Es glich einem Kampf David gegen Goliath: Rechtsanwaltsfachgehilfin Stefanie Tiryaki wollte ihrem Lebensgefährten helfen, der einen Teil seiner Haftstrafe zu Unrecht absaß. Dafür wälzte sie Strafrechtsbücher und siegte nun beim Verfassungsgericht.
Ihre Geschichte erinnert ein wenig an den Hollywood-Streifen „Erin Brockovich“ mit Julia Roberts. Darin errang eine kleine Rechtsanwaltsgehilfin vor Gericht einen fulminanten Sieg gegen eine große Firma. Stefanie Tiryaki aus Bruchertseifen (Kreis Altenkirchen) hat den gleichen Beruf wie die filmische Heldin, sie kämpfte jedoch nicht gegen ein korruptes Unternehmen, sondern gegen die Justiz – David gegen Goliath also.
Stefanie Tiryaki ist eine freundliche junge Frau, die kurzen Haare trägt sie modisch gestylt und hat sie in frechem Rot gefärbt. Sie ist nicht besonders groß, hat aber Übergroßes geleistet, als ihr Lebensgefährte vor zwei Jahren zu Unrecht eine Haftstrafe auferlegt bekam. Zwar hatte die junge Frau zu diesem Zeitpunkt schon fast zehn Jahre nicht mehr in einer Kanzlei gearbeitet, dann aber erwachte plötzlich ihr juristischer Instinkt. Sie setzte alle Hebel in Bewegung, kämpfte sich durch Aktenberge und Strafrechtbücher, um am Ende vor der obersten juristischen Instanz, dem Bundesverfassungsgericht, zu siegen.

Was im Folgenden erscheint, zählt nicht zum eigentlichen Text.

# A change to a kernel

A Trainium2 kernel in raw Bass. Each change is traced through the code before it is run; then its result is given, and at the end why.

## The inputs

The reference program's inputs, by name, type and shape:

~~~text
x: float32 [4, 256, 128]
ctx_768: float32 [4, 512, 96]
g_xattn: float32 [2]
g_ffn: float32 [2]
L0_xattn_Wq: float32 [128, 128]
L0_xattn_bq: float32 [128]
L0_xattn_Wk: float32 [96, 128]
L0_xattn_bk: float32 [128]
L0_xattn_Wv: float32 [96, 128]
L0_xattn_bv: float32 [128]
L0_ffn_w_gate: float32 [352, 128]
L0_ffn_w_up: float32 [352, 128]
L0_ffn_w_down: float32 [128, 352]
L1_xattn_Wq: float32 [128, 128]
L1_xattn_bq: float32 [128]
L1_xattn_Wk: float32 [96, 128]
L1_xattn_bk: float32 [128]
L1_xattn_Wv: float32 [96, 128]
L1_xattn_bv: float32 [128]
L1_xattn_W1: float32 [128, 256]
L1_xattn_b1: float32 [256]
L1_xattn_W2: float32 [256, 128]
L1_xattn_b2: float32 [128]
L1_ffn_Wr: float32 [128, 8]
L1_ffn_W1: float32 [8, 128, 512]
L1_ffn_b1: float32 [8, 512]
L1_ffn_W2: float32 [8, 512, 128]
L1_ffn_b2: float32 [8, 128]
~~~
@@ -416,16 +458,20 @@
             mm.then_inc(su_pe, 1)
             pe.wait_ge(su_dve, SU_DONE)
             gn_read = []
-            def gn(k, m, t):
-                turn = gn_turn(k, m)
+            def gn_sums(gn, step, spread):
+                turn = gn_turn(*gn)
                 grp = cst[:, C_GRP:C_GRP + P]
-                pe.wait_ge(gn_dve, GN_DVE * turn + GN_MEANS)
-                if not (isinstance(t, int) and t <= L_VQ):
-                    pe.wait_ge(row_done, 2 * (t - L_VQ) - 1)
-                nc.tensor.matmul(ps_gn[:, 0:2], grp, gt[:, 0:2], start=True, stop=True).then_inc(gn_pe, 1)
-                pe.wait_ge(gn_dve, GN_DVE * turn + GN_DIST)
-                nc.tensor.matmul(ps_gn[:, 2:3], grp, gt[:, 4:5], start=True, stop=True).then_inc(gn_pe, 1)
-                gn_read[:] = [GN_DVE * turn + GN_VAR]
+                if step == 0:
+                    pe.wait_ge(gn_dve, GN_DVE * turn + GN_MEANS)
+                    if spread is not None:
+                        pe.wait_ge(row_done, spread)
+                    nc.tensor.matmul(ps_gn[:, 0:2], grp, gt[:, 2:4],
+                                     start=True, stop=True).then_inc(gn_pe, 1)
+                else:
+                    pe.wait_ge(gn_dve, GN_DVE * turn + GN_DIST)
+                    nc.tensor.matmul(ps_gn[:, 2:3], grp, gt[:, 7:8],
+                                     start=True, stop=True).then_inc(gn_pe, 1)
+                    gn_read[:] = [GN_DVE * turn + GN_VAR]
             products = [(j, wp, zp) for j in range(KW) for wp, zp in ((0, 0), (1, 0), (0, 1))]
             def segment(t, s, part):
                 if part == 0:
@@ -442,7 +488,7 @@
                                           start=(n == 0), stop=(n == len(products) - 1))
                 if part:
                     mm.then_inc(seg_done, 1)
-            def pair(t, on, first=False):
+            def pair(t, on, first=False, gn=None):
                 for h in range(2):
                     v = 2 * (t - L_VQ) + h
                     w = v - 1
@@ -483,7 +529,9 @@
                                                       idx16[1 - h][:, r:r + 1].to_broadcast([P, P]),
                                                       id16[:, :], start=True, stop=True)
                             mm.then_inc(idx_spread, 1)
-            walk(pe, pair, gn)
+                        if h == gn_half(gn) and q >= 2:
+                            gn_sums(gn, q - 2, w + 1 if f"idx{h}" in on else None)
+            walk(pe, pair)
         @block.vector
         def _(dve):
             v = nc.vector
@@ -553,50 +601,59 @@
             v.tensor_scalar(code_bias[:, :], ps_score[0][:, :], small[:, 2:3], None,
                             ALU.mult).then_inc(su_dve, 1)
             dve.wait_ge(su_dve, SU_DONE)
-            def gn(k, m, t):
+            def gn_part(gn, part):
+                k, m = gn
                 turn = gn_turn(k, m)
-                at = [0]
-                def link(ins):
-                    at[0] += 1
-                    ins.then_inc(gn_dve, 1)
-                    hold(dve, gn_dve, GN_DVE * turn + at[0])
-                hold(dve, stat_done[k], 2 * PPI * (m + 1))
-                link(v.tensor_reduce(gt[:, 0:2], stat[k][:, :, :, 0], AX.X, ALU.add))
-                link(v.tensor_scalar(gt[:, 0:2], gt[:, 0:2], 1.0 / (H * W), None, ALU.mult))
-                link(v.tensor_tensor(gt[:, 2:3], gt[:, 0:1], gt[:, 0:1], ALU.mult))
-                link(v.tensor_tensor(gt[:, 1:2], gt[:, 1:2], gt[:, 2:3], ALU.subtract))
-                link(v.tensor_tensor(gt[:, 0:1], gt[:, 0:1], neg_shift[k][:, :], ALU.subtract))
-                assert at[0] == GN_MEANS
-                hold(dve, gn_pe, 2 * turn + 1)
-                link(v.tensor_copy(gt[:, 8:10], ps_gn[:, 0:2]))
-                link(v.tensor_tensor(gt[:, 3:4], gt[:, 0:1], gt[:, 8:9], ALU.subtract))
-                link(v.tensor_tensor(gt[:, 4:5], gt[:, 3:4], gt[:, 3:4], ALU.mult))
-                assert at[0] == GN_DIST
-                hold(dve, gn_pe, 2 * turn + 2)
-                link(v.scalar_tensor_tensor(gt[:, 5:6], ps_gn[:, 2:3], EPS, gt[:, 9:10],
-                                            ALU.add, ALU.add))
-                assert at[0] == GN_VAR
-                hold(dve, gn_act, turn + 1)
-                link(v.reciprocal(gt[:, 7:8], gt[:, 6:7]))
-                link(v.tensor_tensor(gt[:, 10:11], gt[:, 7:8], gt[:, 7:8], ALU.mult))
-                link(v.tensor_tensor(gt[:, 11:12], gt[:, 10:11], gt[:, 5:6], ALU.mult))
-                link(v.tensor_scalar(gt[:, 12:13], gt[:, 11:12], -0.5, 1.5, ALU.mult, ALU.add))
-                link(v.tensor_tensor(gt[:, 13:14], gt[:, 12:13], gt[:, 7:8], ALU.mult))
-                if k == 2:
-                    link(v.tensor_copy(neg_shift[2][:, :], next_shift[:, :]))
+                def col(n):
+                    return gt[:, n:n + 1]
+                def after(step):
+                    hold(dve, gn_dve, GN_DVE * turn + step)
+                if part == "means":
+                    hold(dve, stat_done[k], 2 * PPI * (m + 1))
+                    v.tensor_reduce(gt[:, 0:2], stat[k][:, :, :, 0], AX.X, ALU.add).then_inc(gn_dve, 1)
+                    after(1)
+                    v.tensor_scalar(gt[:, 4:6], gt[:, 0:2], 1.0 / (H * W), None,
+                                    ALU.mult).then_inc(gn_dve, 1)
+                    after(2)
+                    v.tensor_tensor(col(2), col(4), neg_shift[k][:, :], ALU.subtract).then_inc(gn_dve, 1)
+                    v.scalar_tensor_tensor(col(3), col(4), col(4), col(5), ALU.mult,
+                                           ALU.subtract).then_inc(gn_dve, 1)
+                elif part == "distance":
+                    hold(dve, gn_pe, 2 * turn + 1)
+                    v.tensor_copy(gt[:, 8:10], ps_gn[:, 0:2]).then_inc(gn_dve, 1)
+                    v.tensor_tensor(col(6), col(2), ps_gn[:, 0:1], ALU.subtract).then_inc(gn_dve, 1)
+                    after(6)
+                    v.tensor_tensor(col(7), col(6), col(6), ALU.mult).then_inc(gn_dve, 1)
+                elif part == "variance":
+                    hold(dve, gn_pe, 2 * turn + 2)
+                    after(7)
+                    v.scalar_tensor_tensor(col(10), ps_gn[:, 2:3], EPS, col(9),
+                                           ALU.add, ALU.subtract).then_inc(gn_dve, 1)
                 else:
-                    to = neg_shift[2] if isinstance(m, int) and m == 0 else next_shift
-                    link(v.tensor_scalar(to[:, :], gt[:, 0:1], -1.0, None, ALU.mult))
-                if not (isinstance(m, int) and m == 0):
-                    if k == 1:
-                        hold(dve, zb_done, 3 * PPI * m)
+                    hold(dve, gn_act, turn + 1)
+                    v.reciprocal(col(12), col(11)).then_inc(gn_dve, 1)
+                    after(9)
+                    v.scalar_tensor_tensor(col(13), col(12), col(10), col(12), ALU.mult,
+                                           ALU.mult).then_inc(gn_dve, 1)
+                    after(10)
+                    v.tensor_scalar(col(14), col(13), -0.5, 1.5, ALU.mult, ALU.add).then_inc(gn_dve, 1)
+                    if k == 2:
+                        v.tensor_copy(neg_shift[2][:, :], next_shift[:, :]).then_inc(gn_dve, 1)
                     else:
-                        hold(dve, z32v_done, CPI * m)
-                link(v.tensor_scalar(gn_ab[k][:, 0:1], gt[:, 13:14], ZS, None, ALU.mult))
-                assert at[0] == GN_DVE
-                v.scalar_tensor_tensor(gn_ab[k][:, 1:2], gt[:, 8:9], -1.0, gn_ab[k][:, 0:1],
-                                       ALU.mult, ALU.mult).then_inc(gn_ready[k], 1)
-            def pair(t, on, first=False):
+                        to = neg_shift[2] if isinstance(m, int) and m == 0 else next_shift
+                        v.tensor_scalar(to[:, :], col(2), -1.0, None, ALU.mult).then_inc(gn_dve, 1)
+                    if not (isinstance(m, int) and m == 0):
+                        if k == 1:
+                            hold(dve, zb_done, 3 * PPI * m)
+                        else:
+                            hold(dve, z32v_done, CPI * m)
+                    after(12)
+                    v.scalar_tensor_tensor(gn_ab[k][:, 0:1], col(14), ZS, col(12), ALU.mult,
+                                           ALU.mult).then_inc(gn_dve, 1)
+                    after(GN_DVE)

Begonnen hatte alles 2010. Weil er eine Rechnung über 104,99 Euro nicht beglichen und auch auf mehrmalige Mahnungen nicht reagiert hatte, flatterte Tiryakis Lebensgefährten eine Anklage wegen Betrug ins Haus. „Wir waren im Stress, hatten uns gerade selbstständig gemacht, die Rechnung war einfach in Vergessenheit geraten. Außerdem ist mein Freund in dieser Hinsicht leider wirklich schlampig“, erzählt Stefanie Tiryaki. Diese „Schlampigkeit“ hatte schon in der Vergangenheit zu mehreren Verfahren und Verurteilungen geführt – bisher allerdings war der Freund immer mit einem blauen Auge, einer Bewährungsstrafe nämlich, davongekommen.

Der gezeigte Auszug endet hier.